5. Partial vs Fail-Fast Behavior¶
After validation:
- Returns
failwhen no valid rows remain. - Returns
failwhen invalid rows exist andis_partial=False. - Returns
partial_okwhen invalid rows exist andis_partial=True. - Returns
okwhen all rows are valid.
When is_validate=False, CRUD writes proceed directly and emit runtime warnings about unsafe persistence.
Read Path Architecture¶
read(...) is intentionally strict on input and flexible on output.
Input Contract¶
- Queryset must be
.values()-based. batch_sizemust be>= 0.- When
batch_size=0, defaults are auto-selected to1000for streaming mode and100for pagination mode.
Execution Modes¶
- Streaming mode (
page_number=None): iterates queryset in chunks and concatenates into one Polars frame. - Pagination mode (
page_number=<n>): returns only one page plus paginator metadata.
Each mode supports eager (pl.DataFrame) and lazy (pl.LazyFrame) output.
Read Response Metadata¶
read(...) returns (frame, stats) where stats includes:
modebatch_sizetotal_counttotal_pagescurrent_pagehas_nexthas_previous
Write Engine Architecture¶
CRUDProcessor handles database writes and update strategies.
Engine & Dialect Resolution¶
- Builds a SQLAlchemy engine from Django
DATABASES. - Supports
sqlite,postgresql, andmysql. - Verifies table existence before writes.
Create Strategy¶
- Uses append semantics (
if_table_exists="append"). - Supports
DataFrameandLazyFrameinputs.
Update Strategies (Upsert)¶
update(...) supports two upsert paths:
- Staging merge mode (
is_temp_table=True, default): writes to temp table, then merges into target table. - Direct upsert mode (
is_temp_table=False): performs dialect-specific conflict update directly.
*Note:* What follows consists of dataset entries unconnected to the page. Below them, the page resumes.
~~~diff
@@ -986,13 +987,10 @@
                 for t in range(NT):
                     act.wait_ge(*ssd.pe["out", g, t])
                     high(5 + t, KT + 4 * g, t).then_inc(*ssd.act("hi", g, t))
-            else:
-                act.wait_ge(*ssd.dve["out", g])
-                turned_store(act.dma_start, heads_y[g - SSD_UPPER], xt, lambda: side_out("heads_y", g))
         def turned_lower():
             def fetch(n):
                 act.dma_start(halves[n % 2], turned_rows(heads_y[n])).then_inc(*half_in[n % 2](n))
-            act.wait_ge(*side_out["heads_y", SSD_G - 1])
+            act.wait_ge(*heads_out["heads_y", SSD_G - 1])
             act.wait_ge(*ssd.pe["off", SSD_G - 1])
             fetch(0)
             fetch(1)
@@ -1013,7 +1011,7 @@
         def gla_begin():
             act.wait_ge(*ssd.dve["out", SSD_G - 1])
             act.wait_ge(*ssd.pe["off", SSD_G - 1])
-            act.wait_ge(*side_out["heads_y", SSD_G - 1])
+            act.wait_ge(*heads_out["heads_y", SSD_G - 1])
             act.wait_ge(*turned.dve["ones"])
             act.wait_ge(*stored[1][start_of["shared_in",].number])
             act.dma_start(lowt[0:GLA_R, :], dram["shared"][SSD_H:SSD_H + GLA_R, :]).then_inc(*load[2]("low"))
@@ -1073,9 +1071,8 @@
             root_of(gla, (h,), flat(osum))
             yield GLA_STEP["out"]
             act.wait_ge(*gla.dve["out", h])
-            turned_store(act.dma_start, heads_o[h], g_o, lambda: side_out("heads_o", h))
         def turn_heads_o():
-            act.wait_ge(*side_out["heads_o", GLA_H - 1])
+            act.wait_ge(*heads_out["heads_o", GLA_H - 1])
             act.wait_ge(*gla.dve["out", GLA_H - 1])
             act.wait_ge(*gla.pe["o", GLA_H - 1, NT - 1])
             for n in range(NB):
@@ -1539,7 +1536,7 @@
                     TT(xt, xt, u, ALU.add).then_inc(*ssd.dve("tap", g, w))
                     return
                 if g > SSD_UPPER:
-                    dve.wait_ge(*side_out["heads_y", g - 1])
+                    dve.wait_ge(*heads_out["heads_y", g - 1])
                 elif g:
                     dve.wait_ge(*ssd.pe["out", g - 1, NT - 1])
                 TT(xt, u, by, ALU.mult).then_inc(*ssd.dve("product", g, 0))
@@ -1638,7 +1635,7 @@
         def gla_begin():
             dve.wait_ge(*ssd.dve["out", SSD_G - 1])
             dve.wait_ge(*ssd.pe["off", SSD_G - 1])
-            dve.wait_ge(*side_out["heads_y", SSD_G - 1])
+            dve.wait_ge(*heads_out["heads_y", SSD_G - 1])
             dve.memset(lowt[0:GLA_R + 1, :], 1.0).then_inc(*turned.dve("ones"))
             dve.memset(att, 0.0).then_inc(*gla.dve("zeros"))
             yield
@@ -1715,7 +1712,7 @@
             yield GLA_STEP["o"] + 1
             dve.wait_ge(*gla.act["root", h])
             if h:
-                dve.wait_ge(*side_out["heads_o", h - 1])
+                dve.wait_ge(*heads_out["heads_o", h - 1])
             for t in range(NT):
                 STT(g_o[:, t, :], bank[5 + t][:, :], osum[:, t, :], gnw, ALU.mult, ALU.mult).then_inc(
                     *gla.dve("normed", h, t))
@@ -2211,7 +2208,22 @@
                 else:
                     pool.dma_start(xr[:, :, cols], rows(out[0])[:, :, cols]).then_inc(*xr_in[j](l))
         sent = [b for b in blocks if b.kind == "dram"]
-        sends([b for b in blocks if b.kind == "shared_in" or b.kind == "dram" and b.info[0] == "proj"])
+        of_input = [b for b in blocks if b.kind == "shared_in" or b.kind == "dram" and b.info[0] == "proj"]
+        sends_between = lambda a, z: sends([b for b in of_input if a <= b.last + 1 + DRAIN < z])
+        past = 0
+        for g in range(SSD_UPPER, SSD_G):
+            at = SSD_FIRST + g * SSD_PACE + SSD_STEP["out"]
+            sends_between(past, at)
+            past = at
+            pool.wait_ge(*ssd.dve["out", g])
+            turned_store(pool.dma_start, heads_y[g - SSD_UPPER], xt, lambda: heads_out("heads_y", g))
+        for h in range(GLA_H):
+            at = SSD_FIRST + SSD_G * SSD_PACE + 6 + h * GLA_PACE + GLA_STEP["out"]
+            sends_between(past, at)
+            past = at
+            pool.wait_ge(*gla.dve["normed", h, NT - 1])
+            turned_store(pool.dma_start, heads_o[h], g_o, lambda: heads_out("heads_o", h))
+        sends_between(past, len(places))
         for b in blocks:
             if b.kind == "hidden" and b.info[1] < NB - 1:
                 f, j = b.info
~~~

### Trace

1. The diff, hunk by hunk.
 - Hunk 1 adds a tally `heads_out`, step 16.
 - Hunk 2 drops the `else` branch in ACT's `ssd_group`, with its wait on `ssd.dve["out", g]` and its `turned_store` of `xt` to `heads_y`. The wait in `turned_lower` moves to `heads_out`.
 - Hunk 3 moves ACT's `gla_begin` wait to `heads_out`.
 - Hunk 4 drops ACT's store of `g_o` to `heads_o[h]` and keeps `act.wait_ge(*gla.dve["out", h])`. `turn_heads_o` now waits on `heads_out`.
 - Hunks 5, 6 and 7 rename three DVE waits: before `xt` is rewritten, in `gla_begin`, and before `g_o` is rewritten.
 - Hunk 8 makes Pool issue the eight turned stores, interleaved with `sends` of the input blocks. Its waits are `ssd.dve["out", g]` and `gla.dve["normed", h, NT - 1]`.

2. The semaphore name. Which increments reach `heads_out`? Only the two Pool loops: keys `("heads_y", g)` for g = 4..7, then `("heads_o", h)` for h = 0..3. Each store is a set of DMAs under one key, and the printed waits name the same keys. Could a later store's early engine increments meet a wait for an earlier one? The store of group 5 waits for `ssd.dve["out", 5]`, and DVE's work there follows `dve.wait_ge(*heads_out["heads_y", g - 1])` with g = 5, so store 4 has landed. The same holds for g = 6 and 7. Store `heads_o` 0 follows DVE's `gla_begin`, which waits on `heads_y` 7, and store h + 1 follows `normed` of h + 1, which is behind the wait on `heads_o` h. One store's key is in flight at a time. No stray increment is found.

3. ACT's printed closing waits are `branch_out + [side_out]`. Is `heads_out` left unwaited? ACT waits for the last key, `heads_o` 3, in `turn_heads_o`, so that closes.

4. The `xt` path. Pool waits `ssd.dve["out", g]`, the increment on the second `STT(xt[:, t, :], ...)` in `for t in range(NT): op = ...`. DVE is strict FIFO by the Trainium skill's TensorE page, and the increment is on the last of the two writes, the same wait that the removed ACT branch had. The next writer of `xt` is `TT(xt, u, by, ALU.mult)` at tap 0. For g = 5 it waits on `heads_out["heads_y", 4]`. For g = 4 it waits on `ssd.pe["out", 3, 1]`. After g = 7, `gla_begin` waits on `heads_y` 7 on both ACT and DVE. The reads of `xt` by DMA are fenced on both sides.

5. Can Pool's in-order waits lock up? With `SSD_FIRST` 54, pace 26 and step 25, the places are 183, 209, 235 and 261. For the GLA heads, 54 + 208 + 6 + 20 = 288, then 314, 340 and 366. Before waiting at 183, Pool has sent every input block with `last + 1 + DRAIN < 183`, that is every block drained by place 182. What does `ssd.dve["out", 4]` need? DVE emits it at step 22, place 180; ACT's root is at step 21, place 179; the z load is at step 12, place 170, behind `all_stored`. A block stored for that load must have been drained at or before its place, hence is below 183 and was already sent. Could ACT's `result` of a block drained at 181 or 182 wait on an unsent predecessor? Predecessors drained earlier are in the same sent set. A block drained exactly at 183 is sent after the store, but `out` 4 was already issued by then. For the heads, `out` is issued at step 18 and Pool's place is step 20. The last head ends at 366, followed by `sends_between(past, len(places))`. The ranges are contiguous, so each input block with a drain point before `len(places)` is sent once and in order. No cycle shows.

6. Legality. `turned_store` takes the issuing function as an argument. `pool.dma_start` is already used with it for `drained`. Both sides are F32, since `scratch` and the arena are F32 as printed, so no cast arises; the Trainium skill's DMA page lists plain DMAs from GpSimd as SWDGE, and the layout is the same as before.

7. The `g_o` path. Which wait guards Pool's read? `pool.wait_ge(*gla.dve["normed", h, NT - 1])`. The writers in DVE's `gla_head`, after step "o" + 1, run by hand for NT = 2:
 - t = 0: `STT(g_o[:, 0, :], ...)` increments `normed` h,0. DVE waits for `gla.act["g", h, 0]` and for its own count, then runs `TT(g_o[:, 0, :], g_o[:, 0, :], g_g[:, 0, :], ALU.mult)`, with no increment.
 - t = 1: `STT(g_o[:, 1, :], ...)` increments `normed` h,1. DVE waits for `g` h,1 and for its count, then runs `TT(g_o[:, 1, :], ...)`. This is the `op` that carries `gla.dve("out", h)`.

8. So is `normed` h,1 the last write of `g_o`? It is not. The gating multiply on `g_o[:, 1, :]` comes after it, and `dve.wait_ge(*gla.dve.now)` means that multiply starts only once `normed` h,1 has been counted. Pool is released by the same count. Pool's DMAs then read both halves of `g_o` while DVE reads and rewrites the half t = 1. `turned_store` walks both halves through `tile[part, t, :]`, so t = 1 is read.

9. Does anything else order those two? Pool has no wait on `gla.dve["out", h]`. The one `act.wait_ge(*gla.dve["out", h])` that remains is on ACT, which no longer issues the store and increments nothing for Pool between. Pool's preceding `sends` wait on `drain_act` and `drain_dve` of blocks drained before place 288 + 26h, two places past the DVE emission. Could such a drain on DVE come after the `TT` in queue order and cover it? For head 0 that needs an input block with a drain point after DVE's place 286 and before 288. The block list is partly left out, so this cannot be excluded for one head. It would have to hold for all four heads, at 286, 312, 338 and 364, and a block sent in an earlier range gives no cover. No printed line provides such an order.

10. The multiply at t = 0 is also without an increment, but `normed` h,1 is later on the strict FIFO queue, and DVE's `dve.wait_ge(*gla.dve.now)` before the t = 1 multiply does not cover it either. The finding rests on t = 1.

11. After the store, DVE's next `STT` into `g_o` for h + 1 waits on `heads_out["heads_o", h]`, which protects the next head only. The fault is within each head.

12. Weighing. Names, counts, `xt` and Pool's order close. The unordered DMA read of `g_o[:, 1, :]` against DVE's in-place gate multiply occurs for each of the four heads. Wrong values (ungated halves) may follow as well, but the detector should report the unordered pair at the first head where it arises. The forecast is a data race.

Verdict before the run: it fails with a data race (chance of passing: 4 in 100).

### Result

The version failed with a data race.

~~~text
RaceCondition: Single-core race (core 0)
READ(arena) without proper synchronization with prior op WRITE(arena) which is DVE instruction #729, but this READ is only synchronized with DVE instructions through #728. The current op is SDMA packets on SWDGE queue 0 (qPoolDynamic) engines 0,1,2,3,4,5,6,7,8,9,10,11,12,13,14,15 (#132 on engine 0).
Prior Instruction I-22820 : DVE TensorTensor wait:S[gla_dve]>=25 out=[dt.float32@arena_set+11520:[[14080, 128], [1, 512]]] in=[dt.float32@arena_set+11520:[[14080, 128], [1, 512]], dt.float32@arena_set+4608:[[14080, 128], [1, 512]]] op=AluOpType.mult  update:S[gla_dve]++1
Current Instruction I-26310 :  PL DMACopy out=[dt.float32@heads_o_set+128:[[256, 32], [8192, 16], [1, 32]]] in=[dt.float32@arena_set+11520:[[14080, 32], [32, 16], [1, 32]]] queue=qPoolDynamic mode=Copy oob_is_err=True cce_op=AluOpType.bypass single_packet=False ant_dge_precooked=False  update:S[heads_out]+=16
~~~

Before validation, update flow also auto-fills missing model columns by fetching current DB values using primary keys.
Operational Assumptions¶
The kit is opinionated. These are part of normal operation, not optional conventions:
- Models should use UUID primary keys.
- PK and FK columns should define explicit
db_column. read()expects.values()querysets.delete()is not currently exposed inmo_crud_kit.
Troubleshooting the Kit¶
Most issues fall into validation contract mismatches:
- Column errors at create/update start: check UUID PK and explicit
db_columnrequirements. - Rows unexpectedly invalid: inspect validator error column (
POLARS_VALIDATOR_ERROR_COLor__error__info). - FK validation failures: ensure related IDs exist in input frames or database.
- Read rejects queryset: confirm
.values()is called beforeread(). - Update conflict behavior differs by DB: verify chosen mode (
is_temp_table) and target dialect support.